Ругаясь вполголоса на чем свет стоит, Сильвия постаралась не опускаться всей тяжестью на холодный как лед стульчак. Затем, не разгибаясь и стуча зубами, она быстро нашла и натянула одежду. Пока она застегивала пуговицы, руки ее тряслись от холода и спешки.
«Тяжкая доля, — думала Сильвия у пожарного выхода, с удовольствием втягивая в себя туманный воздух и надевая бурые садовые перчатки, — ну и тяжкая же доля у этих фермеров». Она спустилась вниз. Под дверью коридора, который вел к кухне Джорджа, лежал мешок с кухонными отходами — их нужно было смешать с кормом для коз. Сильвия взвалила мешок на плечо и через двор направилась к квартире, где уже нетерпеливо задвигались козы.
— Привет, ребята, — сказала Сильвия.
Козы — Пунчита и Нуни, Бланка и Негрита, Гвапо и Ла Грани, а также безымянные (Джордж никак их не называл, а Сильвия пока не подыскала имен для двух или трех; конечно, имена полагались всем, но имена правильные) — подняли глаза, застучали копытами по линолеуму и замекали. От их помещения по саду шел выразительный запах. Сильвия заподозрила, что этот запах знаком ей с детства — настолько он казался родным.
Аккуратно отмерив в ванну зерно и кухонные отходы и смешав их тщательно, как еду для ребенка, Сильвия покормила коз. Она говорила с ними, справедливо распределяя укоры и похвалы и проявляя пристрастие только к двум своим любимцам: черному козленку и самой старшей, Ла Грани, настоящей старушке, худой, с выступающими позвоночником и берцовыми костями, за что Сильвия прозвала ее «велосипедом». Со скрещенными руками Сильвия оперлась о косяк ванной комнаты и наблюдала, как козы жуют, скашивая челюсти, как то одна, то другая поднимает взгляд на нее, а потом вновь сосредоточивает внимание на своем завтраке.
В квартиру начали проникать рассветные лучи. Пробудились цветы на обоях и на линолеуме — эти запущенные грядки год от года зарастали грязью, несмотря на все усилия Брауни, который по ночам подметал пол и стирал тряпкой пыль. Сильвия широко зевнула. Почему животные так рано встают?

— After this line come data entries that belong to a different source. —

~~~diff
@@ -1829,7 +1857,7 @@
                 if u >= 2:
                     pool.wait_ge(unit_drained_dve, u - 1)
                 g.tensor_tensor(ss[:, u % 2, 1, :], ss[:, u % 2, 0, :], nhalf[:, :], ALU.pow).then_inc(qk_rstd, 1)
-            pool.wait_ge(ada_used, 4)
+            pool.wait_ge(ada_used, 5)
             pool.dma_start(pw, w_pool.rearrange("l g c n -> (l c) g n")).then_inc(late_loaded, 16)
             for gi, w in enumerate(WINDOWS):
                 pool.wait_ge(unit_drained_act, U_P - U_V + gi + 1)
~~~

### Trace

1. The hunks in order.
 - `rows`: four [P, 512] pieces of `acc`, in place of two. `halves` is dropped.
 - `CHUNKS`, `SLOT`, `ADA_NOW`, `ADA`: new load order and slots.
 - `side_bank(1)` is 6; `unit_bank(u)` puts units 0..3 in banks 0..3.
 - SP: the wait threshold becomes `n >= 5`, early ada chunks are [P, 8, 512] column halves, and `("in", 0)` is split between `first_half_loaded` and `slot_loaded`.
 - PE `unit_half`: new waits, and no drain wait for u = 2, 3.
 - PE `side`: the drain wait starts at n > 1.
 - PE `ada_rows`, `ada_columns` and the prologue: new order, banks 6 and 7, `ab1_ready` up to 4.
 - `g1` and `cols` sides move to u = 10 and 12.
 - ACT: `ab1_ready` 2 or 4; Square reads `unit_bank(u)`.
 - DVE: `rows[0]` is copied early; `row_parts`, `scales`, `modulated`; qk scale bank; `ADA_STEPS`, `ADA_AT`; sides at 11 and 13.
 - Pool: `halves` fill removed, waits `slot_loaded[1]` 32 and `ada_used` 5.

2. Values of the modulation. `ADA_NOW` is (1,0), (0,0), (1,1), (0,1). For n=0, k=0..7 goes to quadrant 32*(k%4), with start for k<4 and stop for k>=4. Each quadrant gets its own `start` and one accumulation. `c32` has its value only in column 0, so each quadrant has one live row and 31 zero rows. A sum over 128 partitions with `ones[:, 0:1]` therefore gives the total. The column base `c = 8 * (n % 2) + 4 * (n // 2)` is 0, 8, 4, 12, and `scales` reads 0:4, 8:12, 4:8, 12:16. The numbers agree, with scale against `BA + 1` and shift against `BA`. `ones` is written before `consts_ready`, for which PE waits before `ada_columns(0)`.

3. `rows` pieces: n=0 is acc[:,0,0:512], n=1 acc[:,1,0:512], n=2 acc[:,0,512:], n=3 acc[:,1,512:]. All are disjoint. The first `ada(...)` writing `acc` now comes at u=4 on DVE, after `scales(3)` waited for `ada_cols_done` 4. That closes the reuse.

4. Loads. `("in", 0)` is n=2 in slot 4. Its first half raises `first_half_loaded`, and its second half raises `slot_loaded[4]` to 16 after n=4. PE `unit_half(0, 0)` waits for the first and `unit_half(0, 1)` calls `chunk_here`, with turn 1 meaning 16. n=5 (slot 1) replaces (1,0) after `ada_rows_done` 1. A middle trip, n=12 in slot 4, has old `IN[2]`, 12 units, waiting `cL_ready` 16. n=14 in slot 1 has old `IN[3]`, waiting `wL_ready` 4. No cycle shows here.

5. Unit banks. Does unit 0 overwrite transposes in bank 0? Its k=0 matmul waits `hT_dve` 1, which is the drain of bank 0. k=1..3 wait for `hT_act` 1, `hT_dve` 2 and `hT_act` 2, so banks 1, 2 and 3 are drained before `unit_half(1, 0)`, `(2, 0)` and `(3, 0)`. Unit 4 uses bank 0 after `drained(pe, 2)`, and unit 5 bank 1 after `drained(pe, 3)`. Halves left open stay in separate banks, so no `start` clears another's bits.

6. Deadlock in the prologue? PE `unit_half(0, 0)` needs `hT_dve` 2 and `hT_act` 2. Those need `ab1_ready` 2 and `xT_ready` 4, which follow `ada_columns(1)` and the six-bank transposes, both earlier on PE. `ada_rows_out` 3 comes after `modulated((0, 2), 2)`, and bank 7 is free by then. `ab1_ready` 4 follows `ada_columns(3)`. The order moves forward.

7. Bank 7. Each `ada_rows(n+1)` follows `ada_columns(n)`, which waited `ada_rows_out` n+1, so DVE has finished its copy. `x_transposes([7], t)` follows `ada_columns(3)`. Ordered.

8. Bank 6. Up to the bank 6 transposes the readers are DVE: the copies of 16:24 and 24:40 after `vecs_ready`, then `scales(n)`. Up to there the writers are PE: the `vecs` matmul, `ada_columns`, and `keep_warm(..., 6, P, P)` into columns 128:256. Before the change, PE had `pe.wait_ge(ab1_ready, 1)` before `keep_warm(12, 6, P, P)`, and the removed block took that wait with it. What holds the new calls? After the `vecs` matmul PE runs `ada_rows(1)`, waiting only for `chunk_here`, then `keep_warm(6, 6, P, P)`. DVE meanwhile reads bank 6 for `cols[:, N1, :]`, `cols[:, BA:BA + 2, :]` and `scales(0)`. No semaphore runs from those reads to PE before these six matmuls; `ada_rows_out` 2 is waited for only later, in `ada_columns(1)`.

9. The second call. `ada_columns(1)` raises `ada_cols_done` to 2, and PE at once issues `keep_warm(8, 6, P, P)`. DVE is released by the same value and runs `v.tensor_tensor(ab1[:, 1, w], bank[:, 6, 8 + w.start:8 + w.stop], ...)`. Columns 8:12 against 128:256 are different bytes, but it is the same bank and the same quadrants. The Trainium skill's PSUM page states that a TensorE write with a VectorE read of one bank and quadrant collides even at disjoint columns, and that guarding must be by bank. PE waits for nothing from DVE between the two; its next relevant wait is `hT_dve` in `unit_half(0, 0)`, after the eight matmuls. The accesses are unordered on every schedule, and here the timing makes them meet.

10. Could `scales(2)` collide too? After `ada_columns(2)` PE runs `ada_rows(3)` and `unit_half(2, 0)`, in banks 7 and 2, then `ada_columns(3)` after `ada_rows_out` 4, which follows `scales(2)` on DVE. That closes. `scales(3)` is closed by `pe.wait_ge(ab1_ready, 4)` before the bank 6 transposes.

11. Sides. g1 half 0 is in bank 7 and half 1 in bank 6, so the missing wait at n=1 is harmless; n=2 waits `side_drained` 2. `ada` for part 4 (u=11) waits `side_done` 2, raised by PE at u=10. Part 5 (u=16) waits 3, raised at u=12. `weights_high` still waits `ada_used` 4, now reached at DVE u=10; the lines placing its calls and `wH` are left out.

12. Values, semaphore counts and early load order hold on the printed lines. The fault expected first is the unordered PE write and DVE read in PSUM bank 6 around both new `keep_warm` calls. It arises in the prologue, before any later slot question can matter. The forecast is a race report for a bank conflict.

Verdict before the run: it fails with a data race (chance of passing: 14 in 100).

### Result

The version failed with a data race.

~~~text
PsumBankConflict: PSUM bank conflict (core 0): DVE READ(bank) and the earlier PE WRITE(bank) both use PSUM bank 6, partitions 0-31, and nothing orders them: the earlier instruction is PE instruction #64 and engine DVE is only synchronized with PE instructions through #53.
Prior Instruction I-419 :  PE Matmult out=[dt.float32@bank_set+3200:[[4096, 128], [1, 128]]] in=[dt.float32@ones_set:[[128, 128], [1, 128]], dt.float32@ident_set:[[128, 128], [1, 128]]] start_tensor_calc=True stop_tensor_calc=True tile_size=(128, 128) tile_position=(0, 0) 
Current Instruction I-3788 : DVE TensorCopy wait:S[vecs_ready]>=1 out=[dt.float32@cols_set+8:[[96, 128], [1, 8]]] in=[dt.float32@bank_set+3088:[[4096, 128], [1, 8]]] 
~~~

— Ну ладно, за дело, — сказала она. — Пора браться за этих чучел.
Готовясь к дойке, Сильвия думала: смотри-ка, что со мной делает любовь. На мгновение она замерла: в ее сердце и поясницу внезапно хлынуло тепло, потому что раньше она не называла этим словом свои чувства к Оберону. Любовь — повторила она про себя; да, чувство существовало, слово было подобно глотку рома. К Джорджу Маусу, своему другу на всю жизнь, давшему ей кров, когда она не знала, где преклонить голову. Сильвия испытывала глубокую благодарность и множество других чувств, в основном добрых, но в них не было этого жара, этого пламени с драгоценностью в середине. Драгоценность была словом: любовь. Сильвия засмеялась. Любовь. Здорово быть влюбленной. Любовь нарядила ее в куртку и бурые перчатки, любовь послала ее к козам согревать под мышками свои ладони, прежде чем коснуться козьего вымени.
— Ладно, спокойно, — мягко проговорила Сильвия, обращаясь к козам и к любви, принявшей облик работы. — Спокойно. Мы начинаем.

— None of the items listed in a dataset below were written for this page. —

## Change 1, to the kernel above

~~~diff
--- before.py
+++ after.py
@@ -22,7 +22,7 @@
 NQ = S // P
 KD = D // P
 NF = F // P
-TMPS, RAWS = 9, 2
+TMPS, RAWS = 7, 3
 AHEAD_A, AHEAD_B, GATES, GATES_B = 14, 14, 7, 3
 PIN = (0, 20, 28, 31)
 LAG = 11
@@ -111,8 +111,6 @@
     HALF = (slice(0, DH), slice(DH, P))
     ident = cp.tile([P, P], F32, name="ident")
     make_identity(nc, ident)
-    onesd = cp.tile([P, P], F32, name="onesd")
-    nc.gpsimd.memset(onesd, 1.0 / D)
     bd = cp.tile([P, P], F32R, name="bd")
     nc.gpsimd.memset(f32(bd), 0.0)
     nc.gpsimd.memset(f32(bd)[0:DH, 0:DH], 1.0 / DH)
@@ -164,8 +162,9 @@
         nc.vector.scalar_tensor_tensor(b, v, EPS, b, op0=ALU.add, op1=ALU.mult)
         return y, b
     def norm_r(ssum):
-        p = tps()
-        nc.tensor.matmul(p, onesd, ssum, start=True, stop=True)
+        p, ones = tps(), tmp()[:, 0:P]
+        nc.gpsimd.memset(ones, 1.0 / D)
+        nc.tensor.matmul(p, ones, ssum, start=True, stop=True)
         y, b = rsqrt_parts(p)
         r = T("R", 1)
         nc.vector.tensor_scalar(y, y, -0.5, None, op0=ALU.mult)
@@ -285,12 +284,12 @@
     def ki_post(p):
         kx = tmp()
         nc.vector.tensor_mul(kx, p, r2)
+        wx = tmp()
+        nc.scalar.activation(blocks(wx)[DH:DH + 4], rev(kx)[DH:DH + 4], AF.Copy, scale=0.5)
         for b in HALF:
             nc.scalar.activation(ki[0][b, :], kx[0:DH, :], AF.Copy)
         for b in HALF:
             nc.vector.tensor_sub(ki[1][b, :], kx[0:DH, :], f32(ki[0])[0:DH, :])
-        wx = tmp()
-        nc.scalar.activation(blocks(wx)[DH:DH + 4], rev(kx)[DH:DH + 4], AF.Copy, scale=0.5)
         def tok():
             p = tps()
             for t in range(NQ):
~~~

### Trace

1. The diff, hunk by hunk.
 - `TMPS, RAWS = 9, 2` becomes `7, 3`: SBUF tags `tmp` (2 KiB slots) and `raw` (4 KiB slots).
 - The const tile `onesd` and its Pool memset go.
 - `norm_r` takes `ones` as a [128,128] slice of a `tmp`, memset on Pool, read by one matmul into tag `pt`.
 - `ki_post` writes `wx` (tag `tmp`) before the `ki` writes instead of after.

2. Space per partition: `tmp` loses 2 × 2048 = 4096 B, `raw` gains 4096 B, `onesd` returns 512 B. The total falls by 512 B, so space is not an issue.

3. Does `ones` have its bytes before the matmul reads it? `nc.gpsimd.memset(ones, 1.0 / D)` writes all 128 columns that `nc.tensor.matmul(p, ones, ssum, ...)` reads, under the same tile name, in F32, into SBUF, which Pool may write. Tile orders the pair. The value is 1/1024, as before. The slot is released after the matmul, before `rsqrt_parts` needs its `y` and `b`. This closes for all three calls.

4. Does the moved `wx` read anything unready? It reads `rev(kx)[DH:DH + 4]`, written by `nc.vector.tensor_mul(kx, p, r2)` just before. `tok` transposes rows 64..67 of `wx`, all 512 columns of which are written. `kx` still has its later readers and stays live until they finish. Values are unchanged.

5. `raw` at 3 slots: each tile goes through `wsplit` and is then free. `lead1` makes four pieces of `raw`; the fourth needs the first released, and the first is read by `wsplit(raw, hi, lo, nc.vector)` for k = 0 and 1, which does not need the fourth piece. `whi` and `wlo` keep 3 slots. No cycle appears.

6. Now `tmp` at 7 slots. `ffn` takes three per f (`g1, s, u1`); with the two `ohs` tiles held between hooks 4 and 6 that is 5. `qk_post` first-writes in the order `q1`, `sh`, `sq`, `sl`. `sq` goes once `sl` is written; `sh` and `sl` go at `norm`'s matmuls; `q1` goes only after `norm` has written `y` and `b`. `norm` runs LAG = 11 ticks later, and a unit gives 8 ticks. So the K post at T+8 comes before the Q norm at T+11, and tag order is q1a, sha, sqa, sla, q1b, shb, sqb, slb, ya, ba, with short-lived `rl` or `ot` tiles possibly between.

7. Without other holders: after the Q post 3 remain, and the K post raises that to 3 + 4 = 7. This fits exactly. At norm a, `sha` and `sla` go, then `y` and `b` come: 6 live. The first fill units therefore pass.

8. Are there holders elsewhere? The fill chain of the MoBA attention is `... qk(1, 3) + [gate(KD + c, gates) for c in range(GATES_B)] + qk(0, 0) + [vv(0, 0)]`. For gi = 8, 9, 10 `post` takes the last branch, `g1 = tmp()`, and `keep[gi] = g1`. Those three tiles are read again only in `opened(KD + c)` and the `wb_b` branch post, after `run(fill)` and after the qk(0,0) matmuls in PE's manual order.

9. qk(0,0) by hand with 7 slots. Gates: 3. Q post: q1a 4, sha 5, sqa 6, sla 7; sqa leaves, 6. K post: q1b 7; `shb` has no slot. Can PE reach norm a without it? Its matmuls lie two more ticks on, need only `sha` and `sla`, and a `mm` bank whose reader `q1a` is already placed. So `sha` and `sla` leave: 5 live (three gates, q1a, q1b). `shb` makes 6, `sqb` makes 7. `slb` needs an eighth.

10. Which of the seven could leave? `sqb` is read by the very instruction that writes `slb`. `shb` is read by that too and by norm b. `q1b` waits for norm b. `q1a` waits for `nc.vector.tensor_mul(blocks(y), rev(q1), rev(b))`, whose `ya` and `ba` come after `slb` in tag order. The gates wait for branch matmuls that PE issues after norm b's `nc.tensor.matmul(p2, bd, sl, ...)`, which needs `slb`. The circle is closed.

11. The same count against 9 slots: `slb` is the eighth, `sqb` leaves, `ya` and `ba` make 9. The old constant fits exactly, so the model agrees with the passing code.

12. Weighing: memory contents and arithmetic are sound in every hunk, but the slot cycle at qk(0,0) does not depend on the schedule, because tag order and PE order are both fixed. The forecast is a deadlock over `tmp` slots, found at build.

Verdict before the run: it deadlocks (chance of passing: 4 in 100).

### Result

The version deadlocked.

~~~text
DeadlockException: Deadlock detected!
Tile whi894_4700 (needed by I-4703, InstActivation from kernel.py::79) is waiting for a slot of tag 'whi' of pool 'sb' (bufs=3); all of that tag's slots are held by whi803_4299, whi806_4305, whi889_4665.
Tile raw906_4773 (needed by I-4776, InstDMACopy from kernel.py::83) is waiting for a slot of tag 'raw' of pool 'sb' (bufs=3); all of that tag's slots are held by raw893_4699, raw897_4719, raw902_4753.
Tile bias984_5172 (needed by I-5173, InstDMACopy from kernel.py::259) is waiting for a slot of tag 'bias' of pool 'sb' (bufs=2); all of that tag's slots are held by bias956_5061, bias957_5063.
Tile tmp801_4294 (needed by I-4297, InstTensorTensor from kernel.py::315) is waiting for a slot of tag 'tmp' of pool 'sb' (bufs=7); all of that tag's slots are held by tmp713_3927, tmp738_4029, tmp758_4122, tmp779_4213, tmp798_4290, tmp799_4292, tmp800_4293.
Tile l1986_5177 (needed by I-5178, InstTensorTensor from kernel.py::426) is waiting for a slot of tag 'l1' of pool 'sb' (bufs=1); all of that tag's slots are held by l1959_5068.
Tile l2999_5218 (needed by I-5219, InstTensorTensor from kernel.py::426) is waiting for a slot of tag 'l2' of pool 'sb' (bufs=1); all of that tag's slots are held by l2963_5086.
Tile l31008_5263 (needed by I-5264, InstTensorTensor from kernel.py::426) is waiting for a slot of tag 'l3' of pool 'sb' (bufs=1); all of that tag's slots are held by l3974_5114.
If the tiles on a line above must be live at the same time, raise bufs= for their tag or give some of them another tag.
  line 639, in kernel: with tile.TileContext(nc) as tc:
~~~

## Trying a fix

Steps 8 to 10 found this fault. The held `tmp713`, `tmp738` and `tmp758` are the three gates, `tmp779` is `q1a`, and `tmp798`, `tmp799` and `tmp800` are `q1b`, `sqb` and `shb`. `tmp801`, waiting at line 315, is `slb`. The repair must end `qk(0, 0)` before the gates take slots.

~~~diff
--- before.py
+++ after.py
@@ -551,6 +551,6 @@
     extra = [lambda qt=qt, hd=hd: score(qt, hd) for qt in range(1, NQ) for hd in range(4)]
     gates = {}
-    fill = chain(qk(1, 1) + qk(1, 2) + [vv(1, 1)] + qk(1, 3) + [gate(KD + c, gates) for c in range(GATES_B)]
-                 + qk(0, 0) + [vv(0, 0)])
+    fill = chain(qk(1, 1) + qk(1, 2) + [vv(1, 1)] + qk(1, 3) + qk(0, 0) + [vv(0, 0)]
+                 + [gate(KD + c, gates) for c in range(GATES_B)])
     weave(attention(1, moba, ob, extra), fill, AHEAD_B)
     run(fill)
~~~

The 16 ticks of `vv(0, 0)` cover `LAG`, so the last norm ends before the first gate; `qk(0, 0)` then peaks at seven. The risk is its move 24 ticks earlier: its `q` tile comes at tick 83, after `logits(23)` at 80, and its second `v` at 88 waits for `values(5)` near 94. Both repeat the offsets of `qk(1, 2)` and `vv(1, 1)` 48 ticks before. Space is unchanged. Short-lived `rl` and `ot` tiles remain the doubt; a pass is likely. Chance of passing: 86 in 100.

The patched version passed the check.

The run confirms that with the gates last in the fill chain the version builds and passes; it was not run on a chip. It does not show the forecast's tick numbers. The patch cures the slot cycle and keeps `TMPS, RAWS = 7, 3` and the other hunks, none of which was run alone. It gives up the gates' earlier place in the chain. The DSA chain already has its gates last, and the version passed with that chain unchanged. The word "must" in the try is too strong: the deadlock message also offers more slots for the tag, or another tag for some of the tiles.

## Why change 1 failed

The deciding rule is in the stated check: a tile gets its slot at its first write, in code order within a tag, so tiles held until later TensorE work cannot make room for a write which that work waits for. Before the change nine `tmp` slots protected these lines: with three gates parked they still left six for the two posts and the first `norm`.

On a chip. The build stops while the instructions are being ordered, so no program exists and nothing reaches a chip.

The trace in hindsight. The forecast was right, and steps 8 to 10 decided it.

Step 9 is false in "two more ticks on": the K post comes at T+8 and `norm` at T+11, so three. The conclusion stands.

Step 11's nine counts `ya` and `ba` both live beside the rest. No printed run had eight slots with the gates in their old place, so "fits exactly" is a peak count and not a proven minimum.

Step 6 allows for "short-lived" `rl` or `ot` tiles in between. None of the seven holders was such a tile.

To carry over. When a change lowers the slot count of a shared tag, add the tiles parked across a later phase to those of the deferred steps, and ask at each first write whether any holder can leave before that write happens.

Она погладила вымя Пунчиты:
— Привет, грудастая.
Домик Брауни
Теперь во двор, с кружкой молока и свежими яйцами из-под наседки, которая гнездилась на покореженной софе в гостиной квартиры, где жили козы. По неровному заросшему участку Сильвия направилась к зданию напротив, одетому в бурый виноград, с высокими окнами, печальными и слепыми, и со ступеньками, которые вели к отсутствующей двери. Сзади и под ступеньками виднелся тесный и сырой ход в подвал; дверь и окна были забиты обломками досок и серыми шиферными плитами. Имелась щель, но внутри было темно и ничего не видно. Заслышав шаги Сильвии, из подвала с мяуканьем выскочила стая кошек — часть местного кошачьего войска. Джордж говорил иногда, что на своей Ферме выращивает преимущественно кирпичи и разводит преимущественно кошек. Местным кошачьим королем был большой одноглазый разбойник с приплюснутой головой; он не соизволил появиться. Но вышла изящная пестрая кошечка, которую Сильвия в прошлый раз видела с огромным животом. На этот раз шкура у нее обтягивала кости, живот был плоский, с большими розовыми сосками.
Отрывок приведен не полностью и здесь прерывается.